In 1927, Austrian physician Julius Wagner-Jauregg won the Nobel Prize in Physiology or Medicine for his discovery of the therapeutic value of malaria inoculation in the treatment of dementia paralytica associated with neurosyphilis infection.
In the early 20th century, before the discovery of antibiotics, Dr. Jauregg’s treatment regimen—commonly called malariotherapy—was used to treat patients suffering from the syphilis bacteria Treponema pallidum. He inoculated patients with treatable species of malaria (Plasmodium vivax), as the extreme fevers associated with parasite infection were enough to kill the heat-sensitive bacteria. While close to 15% of patients died from the malaria infections, at the time this treatment course was deemed preferable to the almost-certain death from syphilis.
Now, a study led by scientists from National Institute of Allergy and Infectious Diseases (NIAID), part of the National Institutes of Health (NIH) and the Centers for Disease Control and Prevention (CDC) found that people infected with Ebola virus were 20% more likely to survive if they were co-infected with malaria-causing Plasmodium parasites. Moreover, higher parasitemias (percentage of parasites in the blood) correlated with increased rates of Ebola survival. Though the scientists are not advocating deliberate infections with malaria as Dr. Wagner-Jauregg did, they are hopeful that their study will open up much-needed avenues of research in dealing with highly virulent microbial pathogens such as Ebola.
The findings from this study were published recently in Clinical Infectious Diseases in an article entitled “Plasmodium Parasitemia Associated With Increased Survival in Ebola Virus–Infected Patients.”
At a joint diagnostic laboratory, established in Liberia by the NIH and the CDC, the scientists tested 1868 blood samples—taken from individuals seeking care for possible Ebola virus infection at the Médecins Sans Frontières ELWA3 Ebola treatment unit in Monrovia. Testing confirmed Ebola virus infection in 1182 samples, of which 956 were tested for Plasmodium parasites, resulting in 185 positives.
Amazingly, 58% with co-infections survived, compared to 46% who were infected with Ebola virus alone. Furthermore, those with the highest parasitemia levels showed an 83% survival rate.

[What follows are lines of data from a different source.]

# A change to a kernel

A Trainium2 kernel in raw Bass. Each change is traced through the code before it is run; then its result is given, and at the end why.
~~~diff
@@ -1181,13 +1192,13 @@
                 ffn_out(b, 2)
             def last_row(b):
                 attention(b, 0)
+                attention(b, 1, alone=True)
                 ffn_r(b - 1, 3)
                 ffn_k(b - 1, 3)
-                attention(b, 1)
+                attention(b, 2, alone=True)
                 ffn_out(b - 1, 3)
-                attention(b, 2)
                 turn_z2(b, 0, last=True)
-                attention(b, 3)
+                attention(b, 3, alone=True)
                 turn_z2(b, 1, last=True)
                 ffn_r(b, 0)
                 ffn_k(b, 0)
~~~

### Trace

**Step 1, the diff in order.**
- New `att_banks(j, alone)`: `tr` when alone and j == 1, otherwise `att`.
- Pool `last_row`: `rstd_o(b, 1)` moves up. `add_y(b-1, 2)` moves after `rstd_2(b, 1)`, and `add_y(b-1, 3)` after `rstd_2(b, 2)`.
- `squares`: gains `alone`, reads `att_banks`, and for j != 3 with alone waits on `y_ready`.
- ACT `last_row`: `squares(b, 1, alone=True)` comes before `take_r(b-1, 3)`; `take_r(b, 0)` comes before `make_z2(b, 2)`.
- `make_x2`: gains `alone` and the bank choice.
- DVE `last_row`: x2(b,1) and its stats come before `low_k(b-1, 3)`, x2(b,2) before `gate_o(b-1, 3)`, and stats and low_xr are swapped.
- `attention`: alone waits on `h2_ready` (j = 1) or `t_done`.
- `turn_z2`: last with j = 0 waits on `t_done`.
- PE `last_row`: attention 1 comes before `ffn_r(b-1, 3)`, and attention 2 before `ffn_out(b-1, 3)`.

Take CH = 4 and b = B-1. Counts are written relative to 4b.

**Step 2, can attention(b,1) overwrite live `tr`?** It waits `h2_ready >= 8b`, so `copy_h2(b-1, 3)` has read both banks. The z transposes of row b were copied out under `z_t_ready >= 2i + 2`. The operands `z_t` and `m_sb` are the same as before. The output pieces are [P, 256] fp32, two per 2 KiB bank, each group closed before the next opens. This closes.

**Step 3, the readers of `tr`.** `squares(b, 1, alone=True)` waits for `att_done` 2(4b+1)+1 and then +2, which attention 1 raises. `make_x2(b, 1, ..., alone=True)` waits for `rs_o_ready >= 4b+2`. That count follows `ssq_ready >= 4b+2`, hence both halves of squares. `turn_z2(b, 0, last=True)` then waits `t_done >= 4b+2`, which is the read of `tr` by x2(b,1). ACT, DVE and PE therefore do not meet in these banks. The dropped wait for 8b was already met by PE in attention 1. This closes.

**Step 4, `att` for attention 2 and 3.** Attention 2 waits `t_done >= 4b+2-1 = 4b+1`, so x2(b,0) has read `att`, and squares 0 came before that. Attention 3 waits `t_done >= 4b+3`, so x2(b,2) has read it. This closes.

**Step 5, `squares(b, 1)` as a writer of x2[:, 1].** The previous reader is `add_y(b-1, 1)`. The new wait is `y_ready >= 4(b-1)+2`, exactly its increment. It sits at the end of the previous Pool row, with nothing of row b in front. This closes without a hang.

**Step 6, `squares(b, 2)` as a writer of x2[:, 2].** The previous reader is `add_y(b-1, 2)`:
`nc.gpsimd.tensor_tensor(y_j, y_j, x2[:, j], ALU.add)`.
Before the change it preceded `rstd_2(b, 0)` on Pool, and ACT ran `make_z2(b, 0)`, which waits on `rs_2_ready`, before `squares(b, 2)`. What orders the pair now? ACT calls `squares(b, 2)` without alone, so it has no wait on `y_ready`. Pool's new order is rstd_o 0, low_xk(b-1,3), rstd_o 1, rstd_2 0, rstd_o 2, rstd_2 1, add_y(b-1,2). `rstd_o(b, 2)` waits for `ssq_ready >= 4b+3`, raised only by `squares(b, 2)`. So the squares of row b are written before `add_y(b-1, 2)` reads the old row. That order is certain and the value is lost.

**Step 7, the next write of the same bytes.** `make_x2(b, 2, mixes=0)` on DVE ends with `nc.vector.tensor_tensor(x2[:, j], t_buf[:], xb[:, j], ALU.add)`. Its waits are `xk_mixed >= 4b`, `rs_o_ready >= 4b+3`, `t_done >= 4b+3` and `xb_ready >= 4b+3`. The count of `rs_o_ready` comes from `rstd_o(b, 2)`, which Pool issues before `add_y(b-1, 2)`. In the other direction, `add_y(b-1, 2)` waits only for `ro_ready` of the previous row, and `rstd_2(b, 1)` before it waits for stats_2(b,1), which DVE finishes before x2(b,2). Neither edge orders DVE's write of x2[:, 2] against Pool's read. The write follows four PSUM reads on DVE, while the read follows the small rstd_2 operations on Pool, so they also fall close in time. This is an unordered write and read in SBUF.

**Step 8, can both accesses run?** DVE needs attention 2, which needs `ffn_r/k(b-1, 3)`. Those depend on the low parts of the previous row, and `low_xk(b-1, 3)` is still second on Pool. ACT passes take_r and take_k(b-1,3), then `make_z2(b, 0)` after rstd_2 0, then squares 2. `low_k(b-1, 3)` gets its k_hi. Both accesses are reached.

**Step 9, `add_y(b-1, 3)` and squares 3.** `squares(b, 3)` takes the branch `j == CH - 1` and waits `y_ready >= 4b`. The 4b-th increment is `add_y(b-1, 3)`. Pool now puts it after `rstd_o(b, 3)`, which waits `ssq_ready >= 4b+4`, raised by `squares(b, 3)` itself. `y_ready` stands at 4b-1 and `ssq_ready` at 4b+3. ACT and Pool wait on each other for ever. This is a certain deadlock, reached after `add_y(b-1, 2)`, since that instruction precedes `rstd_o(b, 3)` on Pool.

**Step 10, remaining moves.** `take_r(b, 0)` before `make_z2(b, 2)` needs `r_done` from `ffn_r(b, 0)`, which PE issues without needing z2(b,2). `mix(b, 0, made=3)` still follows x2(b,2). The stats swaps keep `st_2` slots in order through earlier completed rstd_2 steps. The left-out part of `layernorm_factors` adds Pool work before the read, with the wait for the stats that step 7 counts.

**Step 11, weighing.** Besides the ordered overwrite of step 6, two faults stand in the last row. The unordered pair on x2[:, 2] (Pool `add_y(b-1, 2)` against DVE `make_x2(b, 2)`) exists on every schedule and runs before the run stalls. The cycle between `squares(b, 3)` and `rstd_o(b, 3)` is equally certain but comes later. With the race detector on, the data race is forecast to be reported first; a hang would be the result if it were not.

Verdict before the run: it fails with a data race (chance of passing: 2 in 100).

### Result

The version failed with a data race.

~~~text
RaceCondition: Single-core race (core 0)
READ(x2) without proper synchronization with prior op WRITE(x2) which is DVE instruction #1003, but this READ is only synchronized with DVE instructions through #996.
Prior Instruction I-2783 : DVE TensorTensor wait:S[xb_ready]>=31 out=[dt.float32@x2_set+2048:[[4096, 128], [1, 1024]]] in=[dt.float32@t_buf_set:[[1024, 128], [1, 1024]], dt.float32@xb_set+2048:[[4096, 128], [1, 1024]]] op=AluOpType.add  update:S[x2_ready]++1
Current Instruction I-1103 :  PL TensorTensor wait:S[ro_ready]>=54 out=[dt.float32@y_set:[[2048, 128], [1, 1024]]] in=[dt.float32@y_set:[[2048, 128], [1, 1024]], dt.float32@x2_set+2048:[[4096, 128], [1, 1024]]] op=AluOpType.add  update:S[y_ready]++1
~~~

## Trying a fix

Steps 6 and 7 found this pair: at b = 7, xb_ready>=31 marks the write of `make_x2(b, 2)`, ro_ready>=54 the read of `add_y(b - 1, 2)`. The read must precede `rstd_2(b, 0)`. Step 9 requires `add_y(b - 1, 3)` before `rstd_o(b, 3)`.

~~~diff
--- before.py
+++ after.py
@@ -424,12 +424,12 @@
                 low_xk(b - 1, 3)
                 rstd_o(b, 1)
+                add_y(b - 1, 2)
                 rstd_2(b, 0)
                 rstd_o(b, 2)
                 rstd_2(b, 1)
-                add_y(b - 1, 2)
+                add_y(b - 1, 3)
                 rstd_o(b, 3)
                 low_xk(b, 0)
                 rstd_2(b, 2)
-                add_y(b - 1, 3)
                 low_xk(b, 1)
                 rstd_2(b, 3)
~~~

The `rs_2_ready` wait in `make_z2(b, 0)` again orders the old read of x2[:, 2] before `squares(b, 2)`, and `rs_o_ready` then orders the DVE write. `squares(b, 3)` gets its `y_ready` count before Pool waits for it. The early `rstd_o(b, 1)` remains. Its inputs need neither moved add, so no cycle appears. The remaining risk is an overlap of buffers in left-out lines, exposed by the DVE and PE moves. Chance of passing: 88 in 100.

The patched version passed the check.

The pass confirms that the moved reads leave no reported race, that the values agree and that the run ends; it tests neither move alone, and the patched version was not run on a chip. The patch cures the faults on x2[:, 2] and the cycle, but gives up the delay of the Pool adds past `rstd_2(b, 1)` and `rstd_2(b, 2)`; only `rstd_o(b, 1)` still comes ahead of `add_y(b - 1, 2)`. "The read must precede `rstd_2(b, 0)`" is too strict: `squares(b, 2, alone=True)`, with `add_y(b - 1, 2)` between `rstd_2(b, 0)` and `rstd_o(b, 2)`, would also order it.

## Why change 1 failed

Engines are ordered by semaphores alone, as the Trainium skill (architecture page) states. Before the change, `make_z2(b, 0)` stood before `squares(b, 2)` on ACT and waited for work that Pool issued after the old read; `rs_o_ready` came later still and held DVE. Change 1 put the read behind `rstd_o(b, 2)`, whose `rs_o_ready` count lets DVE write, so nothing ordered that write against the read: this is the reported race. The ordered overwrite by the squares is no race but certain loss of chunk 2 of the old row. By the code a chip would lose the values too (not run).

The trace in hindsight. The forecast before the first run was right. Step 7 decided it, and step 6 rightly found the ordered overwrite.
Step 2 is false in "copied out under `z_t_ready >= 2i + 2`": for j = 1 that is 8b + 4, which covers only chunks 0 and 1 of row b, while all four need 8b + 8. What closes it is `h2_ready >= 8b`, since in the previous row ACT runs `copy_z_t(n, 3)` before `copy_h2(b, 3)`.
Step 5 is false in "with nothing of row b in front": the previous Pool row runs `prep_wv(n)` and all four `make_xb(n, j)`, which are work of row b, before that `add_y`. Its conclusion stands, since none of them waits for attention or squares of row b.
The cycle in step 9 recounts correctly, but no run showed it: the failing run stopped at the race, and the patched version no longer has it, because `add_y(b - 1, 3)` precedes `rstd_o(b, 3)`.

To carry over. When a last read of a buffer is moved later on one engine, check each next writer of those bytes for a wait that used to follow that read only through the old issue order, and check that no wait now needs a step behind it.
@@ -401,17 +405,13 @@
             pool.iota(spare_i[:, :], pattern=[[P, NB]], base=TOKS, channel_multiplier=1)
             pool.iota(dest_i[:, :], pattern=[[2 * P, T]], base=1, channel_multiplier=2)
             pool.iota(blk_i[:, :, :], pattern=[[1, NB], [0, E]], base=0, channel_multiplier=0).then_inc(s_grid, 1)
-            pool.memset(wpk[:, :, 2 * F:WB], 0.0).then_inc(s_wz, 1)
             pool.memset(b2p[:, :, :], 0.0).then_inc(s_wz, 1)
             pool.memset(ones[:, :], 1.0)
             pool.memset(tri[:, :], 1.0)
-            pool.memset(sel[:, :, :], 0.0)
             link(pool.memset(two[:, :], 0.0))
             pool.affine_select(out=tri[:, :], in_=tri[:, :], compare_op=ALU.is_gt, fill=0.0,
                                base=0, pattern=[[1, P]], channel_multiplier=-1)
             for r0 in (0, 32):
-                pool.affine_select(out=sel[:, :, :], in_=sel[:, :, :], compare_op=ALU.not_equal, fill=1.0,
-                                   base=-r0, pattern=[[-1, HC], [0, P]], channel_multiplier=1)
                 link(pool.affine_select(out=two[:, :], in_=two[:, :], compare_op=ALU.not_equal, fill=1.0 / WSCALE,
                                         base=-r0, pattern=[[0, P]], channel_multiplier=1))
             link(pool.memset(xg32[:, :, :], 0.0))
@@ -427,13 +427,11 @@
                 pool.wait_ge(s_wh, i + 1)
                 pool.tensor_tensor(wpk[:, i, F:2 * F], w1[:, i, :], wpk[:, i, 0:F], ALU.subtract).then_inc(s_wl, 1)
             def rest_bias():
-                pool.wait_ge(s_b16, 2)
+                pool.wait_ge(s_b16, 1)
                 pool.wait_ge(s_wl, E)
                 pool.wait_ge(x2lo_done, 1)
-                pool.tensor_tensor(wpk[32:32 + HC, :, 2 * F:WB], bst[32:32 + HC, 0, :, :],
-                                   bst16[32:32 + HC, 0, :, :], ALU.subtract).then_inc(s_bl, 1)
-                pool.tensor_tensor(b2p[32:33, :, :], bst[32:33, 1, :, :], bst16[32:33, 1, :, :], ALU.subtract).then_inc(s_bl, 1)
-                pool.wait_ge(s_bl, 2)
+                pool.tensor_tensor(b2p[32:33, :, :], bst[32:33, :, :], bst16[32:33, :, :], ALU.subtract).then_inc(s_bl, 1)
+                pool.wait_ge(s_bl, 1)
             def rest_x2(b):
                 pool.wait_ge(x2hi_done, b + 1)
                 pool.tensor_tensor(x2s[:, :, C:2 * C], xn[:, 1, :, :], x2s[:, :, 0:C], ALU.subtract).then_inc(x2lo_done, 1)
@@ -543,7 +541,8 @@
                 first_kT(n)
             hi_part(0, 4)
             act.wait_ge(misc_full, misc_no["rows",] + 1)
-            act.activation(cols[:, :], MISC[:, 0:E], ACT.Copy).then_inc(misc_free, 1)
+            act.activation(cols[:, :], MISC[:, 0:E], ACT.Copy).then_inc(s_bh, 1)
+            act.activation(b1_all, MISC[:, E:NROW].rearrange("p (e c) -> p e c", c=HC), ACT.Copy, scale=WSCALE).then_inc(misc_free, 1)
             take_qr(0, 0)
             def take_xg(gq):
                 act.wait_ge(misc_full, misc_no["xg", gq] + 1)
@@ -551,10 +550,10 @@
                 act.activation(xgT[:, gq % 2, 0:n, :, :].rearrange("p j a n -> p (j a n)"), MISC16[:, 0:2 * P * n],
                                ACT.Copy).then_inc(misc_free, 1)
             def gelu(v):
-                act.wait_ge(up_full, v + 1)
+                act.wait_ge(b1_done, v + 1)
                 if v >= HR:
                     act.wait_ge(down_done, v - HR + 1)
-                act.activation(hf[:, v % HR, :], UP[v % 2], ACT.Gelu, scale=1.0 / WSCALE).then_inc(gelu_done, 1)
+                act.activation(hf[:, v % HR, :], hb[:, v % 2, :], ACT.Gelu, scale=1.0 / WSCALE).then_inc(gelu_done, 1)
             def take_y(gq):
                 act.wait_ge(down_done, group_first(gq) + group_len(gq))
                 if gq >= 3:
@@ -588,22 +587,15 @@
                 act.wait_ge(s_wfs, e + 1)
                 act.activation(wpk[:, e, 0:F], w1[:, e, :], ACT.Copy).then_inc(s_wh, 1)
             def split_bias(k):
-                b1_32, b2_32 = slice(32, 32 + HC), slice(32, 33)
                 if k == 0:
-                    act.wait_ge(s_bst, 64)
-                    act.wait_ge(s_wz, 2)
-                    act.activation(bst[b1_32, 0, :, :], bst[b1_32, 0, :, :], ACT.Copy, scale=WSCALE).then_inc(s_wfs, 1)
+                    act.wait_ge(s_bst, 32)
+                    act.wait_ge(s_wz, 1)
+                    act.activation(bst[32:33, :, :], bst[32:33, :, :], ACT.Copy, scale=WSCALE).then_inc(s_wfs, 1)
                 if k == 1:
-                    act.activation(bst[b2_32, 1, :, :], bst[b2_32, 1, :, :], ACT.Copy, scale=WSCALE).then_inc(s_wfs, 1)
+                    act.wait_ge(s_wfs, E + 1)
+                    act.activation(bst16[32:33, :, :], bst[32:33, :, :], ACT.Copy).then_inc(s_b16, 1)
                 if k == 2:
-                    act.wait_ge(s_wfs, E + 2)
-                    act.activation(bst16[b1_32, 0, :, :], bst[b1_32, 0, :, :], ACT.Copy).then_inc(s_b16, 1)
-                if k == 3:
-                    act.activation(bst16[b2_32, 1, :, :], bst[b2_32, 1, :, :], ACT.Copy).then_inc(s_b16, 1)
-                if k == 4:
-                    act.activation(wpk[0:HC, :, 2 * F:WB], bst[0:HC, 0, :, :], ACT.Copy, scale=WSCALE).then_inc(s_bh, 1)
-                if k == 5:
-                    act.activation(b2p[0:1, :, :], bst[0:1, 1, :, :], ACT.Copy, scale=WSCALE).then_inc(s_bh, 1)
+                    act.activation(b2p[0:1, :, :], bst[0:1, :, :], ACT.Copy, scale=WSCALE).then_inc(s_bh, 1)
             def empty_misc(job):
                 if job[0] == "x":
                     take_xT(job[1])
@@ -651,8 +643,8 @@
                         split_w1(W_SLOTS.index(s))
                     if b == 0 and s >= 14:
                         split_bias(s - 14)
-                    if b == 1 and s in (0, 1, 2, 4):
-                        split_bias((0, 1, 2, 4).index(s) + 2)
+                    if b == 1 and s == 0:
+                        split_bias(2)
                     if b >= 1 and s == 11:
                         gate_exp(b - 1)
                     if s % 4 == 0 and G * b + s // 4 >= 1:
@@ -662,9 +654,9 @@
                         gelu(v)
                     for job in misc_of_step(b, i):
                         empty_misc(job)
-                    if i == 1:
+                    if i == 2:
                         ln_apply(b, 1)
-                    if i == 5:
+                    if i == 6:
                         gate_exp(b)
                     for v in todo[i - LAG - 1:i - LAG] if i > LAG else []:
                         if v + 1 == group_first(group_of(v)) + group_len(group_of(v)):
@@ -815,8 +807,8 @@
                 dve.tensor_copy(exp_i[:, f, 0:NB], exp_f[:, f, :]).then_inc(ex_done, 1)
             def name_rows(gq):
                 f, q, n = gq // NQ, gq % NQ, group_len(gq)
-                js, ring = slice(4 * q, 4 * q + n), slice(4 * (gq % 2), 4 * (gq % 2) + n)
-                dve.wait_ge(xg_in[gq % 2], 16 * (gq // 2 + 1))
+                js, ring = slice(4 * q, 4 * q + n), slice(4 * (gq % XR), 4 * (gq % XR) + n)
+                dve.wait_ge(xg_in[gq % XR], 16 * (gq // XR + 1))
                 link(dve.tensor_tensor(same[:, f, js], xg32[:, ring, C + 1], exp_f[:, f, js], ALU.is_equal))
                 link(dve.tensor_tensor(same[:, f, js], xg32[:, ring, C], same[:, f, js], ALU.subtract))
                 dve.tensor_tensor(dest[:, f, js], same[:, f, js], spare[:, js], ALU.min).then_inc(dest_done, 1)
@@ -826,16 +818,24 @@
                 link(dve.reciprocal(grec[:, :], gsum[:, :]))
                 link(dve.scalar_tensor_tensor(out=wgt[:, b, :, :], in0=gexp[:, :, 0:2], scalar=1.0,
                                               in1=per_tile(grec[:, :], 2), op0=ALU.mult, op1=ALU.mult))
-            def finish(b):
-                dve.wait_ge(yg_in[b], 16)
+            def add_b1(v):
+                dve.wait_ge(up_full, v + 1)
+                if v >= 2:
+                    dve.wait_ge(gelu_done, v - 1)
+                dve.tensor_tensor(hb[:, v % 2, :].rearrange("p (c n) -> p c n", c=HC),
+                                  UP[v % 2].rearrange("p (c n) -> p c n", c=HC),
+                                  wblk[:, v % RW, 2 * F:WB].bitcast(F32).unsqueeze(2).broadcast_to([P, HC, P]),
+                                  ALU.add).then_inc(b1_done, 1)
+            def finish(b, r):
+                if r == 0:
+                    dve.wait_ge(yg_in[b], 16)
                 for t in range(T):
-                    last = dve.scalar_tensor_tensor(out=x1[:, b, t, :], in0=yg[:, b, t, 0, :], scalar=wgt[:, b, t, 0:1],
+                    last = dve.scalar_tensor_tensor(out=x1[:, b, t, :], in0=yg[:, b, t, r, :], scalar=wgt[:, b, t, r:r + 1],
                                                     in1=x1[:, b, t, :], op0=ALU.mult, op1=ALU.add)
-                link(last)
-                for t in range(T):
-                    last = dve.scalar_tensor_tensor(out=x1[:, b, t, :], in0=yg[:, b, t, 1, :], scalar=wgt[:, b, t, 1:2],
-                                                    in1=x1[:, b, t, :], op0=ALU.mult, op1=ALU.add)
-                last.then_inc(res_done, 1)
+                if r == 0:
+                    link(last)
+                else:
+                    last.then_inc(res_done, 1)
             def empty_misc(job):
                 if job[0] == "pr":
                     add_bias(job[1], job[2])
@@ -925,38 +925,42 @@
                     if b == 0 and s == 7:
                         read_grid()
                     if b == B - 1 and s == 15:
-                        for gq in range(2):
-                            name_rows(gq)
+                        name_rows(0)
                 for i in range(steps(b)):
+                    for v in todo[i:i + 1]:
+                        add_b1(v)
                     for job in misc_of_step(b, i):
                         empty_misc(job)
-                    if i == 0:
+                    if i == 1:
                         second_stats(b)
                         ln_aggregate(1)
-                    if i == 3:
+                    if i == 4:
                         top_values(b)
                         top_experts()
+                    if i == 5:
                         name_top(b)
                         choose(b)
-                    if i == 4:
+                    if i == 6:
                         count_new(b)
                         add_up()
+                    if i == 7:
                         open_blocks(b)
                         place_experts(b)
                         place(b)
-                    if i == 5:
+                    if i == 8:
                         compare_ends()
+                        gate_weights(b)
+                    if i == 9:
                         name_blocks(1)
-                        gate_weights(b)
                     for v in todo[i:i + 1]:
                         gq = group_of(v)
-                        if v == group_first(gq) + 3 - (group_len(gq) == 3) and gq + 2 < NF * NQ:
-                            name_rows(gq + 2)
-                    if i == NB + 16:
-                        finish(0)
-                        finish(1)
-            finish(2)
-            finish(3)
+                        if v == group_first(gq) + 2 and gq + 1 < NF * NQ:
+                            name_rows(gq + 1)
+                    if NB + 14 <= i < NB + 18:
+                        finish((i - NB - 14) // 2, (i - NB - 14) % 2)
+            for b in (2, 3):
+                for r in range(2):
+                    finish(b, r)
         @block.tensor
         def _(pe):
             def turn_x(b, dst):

Antimalarial drugs were routinely administered to all patients seen at the treatment unit during the Ebola outbreak. However, the investigators claimed that it had no bearing on the increased survival in Plasmodium-infected patients in the study. This evidence was supported by separate experiments conducted in the U.S., where treatment with antimalarials did not affect survival in laboratory mice infected with Ebola virus.
The research team is now in the process of pinpointing a mechanism that could explain the association between Plasmodium infection and surviving an Ebola infection—with the hope of uncovering new treatment modalities.
“Plasmodium species parasitemia is associated with an increase in the probability of surviving Ebola virus infection,” the authors concluded. “More research is needed to understand the molecular mechanism underlying this remarkable phenomenon and translate it into treatment options for Ebola virus infection.”